Dataset entries
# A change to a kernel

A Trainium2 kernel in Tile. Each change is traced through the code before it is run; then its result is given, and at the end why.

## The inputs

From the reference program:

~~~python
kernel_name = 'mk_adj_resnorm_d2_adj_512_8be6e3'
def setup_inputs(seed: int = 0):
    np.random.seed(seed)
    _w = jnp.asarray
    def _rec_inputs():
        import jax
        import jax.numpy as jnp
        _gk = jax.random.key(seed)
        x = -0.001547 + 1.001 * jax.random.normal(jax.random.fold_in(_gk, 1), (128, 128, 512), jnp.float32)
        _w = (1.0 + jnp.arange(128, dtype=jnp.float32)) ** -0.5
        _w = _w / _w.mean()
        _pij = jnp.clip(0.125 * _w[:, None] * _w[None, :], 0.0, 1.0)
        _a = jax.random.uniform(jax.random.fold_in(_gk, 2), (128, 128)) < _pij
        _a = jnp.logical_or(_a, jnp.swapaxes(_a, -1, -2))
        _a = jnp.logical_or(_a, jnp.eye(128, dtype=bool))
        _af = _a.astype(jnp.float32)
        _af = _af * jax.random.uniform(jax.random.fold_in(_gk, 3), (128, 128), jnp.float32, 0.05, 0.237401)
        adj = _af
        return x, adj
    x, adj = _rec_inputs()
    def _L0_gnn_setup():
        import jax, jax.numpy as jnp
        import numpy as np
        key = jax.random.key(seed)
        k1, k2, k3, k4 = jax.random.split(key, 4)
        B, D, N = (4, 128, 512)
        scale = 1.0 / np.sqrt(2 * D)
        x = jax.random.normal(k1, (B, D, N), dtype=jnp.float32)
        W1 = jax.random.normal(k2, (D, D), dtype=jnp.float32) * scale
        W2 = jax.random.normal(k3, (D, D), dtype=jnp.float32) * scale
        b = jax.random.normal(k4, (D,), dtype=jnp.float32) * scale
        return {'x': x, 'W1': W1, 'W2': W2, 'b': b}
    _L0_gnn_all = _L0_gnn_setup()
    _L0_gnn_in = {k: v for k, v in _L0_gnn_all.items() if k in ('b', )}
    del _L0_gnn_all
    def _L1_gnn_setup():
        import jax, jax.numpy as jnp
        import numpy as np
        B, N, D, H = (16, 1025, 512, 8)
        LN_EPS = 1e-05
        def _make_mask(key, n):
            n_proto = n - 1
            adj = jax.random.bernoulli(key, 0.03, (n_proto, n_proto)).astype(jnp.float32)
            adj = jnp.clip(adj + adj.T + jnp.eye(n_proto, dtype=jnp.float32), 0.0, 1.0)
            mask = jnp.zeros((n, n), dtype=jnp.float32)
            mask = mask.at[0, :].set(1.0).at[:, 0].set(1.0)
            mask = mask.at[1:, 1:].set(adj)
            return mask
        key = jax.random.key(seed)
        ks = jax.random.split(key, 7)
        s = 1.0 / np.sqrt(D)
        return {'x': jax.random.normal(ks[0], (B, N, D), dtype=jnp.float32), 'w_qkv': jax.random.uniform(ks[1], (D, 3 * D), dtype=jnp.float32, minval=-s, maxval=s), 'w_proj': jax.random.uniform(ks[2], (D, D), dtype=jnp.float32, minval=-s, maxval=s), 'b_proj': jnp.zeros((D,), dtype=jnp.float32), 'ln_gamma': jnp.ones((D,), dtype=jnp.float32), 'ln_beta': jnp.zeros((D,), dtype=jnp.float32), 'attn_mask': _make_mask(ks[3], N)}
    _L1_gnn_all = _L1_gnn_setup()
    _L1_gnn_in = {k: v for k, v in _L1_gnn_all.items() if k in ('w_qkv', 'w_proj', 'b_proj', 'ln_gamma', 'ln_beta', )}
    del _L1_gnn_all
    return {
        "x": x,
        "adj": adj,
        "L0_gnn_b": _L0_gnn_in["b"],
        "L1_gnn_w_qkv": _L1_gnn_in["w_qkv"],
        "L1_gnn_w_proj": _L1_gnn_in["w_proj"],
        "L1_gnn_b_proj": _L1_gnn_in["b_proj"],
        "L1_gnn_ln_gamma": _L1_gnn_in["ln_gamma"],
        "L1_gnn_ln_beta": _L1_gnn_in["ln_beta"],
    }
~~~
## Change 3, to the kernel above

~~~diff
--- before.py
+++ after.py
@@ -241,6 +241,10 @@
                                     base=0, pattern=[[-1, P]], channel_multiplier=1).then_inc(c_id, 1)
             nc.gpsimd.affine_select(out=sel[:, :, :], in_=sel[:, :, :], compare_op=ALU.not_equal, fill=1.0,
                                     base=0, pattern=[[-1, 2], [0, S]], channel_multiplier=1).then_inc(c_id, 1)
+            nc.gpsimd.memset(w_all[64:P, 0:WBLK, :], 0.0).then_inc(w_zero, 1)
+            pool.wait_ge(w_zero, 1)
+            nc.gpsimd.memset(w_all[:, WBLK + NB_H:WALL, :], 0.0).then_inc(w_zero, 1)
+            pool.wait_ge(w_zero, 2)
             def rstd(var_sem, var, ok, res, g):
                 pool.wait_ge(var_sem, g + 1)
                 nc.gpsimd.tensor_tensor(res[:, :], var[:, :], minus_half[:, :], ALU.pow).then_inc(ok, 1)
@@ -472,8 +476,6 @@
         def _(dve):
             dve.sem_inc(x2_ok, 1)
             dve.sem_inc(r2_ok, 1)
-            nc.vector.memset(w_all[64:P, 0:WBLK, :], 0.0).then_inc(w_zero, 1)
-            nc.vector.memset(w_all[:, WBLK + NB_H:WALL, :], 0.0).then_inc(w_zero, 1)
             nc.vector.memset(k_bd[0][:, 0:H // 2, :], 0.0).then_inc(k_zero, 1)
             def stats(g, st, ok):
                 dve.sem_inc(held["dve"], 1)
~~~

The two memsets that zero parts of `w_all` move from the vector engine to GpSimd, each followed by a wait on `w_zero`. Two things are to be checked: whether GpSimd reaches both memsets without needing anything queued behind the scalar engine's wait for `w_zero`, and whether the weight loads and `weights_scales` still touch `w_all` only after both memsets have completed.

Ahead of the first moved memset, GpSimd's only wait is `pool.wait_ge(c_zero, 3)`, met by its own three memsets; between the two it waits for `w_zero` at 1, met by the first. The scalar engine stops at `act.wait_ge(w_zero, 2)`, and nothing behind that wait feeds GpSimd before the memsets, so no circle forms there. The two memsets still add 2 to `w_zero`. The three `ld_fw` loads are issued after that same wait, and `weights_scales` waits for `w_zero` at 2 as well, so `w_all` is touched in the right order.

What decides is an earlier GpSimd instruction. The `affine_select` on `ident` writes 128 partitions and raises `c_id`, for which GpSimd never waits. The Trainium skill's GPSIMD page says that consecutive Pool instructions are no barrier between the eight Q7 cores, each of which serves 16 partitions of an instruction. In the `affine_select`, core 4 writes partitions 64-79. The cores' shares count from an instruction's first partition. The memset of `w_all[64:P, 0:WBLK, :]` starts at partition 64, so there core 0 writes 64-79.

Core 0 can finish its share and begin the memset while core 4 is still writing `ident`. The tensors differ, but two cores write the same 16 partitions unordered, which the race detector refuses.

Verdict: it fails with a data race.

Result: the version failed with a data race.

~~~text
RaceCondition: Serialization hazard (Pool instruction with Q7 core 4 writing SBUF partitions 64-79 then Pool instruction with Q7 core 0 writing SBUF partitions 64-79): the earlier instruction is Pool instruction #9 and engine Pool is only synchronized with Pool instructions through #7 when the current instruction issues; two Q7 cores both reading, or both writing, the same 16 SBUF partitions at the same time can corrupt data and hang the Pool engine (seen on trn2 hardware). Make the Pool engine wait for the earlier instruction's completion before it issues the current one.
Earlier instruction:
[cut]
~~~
* * *
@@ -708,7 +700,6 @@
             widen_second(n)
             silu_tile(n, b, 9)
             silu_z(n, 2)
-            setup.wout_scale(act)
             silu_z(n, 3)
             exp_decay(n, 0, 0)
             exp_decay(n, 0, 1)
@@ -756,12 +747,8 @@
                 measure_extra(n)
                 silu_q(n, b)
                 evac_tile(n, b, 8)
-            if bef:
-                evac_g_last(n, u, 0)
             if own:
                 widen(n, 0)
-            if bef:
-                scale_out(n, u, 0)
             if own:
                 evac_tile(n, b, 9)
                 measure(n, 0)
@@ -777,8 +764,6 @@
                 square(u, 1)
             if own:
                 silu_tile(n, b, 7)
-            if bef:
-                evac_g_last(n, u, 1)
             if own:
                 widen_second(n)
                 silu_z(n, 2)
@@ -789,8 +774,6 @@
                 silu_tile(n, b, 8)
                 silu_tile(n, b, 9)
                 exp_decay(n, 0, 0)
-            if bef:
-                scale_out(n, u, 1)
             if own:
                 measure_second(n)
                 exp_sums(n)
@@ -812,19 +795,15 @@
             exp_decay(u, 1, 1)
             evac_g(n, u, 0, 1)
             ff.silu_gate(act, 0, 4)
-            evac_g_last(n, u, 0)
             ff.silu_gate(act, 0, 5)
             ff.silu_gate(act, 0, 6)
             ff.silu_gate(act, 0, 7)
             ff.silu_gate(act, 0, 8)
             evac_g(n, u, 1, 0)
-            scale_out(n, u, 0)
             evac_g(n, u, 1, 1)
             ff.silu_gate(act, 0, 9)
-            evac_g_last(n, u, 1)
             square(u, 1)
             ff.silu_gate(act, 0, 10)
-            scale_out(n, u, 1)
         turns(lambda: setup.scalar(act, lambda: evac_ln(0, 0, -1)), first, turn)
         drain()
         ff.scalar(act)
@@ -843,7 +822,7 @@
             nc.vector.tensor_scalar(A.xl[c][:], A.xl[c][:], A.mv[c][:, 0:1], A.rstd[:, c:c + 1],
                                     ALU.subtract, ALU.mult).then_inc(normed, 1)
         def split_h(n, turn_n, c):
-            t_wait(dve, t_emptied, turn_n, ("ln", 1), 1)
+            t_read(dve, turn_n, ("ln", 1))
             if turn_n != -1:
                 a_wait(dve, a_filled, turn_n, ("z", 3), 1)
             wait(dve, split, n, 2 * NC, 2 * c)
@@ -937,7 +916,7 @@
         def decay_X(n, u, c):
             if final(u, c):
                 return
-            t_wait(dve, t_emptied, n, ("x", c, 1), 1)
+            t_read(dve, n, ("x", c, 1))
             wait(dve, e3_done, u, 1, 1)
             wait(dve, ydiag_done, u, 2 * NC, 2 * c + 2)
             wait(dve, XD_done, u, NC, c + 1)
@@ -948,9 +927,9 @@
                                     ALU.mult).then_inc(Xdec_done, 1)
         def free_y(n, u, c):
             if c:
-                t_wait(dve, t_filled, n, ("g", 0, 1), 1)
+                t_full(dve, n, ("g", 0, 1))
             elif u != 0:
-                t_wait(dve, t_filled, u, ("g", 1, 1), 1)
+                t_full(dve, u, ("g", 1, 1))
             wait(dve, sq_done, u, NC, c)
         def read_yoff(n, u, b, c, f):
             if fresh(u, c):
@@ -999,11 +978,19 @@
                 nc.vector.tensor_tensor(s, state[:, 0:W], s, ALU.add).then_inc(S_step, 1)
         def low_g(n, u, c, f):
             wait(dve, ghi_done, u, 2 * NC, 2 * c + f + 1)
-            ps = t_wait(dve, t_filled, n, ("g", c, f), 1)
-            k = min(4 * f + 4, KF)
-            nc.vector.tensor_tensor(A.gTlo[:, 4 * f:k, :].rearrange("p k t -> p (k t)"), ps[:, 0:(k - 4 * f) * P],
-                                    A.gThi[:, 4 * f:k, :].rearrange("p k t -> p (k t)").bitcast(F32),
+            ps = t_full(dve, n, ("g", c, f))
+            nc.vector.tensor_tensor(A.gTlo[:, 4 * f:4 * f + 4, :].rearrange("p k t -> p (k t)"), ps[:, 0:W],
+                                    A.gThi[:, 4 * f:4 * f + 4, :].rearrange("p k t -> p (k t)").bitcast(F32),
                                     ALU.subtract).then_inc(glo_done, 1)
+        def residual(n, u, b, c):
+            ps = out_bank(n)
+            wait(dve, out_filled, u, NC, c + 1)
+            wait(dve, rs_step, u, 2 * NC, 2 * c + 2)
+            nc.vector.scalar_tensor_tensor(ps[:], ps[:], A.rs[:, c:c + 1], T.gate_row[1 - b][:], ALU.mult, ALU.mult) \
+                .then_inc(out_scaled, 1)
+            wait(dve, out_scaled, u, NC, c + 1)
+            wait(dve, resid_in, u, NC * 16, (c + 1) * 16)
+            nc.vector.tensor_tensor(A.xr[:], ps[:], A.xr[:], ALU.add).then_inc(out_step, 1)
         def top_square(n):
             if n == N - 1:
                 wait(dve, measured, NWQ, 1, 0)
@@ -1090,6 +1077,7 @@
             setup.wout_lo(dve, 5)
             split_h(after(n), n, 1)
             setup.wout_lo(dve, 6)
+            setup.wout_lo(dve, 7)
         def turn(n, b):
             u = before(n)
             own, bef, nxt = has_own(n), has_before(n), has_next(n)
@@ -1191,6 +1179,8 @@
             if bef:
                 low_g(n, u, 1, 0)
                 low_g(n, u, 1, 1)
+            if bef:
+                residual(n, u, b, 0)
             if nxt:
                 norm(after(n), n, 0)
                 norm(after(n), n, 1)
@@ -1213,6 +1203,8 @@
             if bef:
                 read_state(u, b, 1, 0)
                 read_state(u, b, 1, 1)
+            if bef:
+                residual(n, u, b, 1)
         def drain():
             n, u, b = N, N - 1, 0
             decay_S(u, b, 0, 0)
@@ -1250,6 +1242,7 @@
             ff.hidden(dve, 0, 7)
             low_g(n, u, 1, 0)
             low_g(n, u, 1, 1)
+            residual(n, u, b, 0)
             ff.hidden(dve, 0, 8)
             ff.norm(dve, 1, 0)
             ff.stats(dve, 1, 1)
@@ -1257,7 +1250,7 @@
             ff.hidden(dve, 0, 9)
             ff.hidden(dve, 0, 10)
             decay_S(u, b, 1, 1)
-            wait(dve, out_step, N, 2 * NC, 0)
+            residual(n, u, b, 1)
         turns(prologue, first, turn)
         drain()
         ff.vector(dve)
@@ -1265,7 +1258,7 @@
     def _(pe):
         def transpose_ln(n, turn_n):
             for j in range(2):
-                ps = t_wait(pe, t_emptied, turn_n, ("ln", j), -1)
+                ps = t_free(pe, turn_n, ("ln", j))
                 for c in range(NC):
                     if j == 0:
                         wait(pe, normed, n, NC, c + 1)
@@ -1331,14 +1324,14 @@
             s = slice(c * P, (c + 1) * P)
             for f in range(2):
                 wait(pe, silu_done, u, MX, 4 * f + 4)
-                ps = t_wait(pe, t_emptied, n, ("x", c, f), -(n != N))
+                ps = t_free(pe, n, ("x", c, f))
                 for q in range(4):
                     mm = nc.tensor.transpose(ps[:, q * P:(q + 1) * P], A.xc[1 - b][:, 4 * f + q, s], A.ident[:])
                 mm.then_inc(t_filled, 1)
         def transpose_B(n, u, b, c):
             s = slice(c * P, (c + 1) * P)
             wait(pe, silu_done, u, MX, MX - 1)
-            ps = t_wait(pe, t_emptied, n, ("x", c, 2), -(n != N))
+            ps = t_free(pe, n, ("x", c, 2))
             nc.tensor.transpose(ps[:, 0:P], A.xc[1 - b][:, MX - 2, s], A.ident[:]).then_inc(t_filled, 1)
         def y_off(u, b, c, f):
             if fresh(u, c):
--
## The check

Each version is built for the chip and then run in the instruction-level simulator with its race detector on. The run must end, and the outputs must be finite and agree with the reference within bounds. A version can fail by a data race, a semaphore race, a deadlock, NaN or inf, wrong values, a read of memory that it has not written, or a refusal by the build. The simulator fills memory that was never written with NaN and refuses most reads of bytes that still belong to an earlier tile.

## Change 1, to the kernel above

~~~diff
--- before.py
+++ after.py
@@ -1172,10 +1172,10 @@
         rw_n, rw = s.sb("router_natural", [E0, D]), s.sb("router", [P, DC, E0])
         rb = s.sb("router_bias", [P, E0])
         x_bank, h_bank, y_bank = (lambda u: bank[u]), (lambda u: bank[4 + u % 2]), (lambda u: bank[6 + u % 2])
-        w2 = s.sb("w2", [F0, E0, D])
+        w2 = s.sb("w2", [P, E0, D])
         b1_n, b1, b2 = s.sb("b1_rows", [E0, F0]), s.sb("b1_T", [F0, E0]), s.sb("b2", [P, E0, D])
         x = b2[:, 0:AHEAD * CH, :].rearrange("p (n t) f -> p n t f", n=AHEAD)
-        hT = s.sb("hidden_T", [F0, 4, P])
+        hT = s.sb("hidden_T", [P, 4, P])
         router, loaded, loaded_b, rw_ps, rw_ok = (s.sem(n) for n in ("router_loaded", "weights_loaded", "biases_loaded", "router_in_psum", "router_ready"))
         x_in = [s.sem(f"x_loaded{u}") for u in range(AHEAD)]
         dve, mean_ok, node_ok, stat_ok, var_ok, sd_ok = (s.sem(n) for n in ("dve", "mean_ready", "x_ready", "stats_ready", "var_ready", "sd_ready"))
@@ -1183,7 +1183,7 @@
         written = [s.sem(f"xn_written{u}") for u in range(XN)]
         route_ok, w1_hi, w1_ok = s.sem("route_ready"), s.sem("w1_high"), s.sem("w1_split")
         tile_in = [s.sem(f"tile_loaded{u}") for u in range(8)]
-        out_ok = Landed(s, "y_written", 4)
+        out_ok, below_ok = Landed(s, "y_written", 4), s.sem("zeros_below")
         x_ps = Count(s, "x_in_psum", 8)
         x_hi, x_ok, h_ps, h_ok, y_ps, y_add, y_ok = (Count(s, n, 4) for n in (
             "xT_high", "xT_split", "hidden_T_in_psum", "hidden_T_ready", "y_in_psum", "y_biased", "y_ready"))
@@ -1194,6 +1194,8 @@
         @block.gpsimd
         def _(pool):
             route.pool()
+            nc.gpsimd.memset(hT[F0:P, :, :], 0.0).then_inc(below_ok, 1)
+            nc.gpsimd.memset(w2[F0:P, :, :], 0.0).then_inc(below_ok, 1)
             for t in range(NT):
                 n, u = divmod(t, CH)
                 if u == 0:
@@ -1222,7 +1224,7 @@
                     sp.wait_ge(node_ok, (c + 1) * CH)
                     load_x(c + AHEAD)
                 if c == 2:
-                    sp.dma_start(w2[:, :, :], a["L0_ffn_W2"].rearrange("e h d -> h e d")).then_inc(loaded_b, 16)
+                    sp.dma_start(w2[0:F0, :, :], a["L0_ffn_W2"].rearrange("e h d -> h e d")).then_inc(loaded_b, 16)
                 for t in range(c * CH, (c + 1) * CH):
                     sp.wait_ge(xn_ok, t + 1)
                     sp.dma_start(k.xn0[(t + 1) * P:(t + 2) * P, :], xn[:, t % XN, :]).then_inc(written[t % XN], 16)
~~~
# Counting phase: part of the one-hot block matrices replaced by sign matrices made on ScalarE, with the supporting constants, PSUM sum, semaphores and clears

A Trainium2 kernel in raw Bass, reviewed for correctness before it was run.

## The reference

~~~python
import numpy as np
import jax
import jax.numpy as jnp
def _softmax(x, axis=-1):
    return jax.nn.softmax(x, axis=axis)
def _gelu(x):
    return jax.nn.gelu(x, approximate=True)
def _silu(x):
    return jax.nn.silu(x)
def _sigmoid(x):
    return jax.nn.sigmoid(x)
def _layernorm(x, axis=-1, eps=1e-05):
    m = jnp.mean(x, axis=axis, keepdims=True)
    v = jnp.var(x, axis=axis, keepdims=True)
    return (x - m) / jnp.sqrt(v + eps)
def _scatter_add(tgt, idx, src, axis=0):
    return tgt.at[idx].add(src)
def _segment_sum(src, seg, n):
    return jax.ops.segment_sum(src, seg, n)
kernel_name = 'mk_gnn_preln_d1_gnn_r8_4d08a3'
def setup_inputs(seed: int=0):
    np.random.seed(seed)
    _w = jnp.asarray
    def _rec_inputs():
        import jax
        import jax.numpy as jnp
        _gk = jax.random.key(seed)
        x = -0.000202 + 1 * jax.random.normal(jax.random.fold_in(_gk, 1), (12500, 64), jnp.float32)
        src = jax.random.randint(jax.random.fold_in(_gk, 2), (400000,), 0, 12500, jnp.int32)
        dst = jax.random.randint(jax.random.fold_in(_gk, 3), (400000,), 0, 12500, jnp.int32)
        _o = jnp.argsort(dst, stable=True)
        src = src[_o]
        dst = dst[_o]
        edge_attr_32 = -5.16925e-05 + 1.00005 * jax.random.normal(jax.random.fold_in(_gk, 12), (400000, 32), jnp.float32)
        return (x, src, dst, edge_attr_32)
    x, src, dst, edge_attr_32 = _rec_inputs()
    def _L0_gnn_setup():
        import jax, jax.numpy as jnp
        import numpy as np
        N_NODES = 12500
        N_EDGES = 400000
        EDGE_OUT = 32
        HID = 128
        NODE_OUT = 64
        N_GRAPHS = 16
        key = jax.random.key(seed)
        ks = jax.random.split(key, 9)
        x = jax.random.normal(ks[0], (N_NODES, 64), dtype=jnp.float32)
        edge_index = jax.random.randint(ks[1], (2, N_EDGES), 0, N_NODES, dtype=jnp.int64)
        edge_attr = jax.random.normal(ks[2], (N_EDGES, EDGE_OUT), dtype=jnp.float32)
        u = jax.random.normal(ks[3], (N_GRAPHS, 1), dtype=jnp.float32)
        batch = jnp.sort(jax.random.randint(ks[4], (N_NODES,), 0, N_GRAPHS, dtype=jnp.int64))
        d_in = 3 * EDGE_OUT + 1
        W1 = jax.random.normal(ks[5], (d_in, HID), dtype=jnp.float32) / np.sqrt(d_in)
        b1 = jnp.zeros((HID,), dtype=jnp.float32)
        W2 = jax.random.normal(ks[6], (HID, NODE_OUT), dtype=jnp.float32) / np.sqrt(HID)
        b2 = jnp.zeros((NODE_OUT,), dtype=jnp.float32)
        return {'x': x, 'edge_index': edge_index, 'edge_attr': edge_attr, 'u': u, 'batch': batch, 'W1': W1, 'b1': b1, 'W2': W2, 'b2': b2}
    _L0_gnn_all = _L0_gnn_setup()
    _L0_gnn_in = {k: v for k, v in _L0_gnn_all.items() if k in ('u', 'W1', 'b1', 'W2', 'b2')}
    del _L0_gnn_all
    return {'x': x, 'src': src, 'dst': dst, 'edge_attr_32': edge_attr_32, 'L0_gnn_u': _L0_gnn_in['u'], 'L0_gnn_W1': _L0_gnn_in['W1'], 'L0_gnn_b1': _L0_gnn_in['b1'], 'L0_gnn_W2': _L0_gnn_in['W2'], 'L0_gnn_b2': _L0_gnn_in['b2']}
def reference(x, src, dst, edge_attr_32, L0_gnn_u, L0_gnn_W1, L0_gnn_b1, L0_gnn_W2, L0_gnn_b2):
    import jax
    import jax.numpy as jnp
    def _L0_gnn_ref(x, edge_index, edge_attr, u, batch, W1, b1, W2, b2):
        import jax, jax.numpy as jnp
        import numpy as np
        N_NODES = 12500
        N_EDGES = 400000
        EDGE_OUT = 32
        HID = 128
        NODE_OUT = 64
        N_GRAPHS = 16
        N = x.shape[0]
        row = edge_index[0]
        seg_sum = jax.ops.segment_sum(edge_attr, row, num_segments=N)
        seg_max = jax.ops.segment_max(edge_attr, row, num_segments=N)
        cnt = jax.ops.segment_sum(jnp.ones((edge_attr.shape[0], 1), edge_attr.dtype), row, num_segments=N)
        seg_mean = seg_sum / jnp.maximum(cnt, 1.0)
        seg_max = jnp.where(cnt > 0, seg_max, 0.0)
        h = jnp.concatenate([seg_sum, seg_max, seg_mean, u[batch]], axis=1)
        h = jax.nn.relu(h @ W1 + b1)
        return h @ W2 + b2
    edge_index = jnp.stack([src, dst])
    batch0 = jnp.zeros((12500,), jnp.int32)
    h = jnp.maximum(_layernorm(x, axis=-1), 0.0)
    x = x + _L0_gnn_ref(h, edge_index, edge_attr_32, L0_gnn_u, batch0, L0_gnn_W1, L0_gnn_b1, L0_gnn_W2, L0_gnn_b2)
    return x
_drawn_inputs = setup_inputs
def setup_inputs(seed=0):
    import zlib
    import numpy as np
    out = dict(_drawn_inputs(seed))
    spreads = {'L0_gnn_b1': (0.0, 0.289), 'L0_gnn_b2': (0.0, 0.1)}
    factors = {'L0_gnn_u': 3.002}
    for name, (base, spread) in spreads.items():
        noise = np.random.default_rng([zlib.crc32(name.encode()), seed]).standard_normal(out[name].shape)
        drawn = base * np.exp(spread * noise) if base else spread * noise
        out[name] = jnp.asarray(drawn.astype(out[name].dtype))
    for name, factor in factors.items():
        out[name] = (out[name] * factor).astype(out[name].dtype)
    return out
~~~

» **THE TASK**: Copy out every line of the data where the word "base" occurs.

» **WORKED SOLUTION**:
                                     base=0, pattern=[[-1, P]], channel_multiplier=1).then_inc(c_id, 1)
                                     base=0, pattern=[[-1, 2], [0, S]], channel_multiplier=1).then_inc(c_id, 1)
    for name, (base, spread) in spreads.items():
        drawn = base * np.exp(spread * noise) if base else spread * noise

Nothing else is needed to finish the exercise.